## SOURCE MATERIAL
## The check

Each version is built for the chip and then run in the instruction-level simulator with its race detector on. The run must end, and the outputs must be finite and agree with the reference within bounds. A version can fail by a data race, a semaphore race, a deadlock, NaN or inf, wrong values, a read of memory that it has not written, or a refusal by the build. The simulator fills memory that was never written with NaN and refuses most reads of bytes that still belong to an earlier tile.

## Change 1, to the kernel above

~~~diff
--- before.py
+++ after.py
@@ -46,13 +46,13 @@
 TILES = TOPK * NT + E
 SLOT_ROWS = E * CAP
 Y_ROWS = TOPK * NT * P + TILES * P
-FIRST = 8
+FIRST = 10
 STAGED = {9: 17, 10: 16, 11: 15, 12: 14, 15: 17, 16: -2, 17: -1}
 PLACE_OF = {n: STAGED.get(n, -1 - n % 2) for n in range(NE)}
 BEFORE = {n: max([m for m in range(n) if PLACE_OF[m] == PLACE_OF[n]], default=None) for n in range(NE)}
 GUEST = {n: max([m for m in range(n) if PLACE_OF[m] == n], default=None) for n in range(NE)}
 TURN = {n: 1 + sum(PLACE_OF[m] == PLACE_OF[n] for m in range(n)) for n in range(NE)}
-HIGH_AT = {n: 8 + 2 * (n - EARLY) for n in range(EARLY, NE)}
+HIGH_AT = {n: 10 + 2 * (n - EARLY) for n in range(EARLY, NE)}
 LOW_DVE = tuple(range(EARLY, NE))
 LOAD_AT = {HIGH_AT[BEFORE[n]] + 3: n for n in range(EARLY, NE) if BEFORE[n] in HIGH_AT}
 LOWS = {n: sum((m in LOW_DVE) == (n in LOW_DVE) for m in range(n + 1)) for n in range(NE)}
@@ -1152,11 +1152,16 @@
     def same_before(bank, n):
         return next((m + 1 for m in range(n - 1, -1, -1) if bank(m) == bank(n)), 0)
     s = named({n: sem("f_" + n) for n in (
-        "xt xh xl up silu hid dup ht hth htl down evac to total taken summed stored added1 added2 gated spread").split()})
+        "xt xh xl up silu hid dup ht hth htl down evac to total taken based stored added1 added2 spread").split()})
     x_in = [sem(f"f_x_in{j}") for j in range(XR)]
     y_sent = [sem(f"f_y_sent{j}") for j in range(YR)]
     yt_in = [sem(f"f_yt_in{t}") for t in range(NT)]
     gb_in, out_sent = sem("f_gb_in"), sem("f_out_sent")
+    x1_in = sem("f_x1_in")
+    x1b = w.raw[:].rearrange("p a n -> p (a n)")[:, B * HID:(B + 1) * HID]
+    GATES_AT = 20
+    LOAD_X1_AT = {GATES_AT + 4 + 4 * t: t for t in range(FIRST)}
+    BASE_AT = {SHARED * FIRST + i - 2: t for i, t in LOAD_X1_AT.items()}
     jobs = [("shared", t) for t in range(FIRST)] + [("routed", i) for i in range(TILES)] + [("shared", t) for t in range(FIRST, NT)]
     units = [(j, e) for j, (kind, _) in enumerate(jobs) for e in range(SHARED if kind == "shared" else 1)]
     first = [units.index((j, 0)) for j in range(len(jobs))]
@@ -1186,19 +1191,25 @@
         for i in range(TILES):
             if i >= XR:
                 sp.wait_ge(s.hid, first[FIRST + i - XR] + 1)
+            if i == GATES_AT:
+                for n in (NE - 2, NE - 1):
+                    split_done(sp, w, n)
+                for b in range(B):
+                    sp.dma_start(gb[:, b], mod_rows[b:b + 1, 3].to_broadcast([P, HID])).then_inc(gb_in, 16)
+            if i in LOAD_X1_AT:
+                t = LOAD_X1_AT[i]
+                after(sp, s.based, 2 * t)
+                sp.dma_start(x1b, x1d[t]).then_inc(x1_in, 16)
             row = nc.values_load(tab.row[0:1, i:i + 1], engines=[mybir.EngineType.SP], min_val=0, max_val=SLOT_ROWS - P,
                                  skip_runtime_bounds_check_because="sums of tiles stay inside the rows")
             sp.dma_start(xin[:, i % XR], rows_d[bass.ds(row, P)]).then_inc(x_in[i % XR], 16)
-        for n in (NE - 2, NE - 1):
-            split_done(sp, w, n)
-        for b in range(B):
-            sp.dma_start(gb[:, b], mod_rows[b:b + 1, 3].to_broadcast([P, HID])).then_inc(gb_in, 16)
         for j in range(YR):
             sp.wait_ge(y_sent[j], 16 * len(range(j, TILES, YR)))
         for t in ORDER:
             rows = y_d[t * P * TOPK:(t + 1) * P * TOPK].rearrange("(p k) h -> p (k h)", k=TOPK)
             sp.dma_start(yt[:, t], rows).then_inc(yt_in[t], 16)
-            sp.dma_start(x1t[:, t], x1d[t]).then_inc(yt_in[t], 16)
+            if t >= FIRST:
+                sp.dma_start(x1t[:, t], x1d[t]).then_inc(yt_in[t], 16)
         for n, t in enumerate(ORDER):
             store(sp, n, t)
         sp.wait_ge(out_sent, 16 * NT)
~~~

## AIM OF THE EXERCISE
Copy the lines above exactly, beginning at the line that has "t in range(NT)]" and stopping after the line that has "first = [units.index((j, 0))", and omit the rest.

## RESULT BELOW
     yt_in = [sem(f"f_yt_in{t}") for t in range(NT)]
     gb_in, out_sent = sem("f_gb_in"), sem("f_out_sent")
+    x1_in = sem("f_x1_in")
+    x1b = w.raw[:].rearrange("p a n -> p (a n)")[:, B * HID:(B + 1) * HID]
+    GATES_AT = 20
+    LOAD_X1_AT = {GATES_AT + 4 + 4 * t: t for t in range(FIRST)}
+    BASE_AT = {SHARED * FIRST + i - 2: t for i, t in LOAD_X1_AT.items()}
     jobs = [("shared", t) for t in range(FIRST)] + [("routed", i) for i in range(TILES)] + [("shared", t) for t in range(FIRST, NT)]
     units = [(j, e) for j, (kind, _) in enumerate(jobs) for e in range(SHARED if kind == "shared" else 1)]
     first = [units.index((j, 0)) for j in range(len(jobs))]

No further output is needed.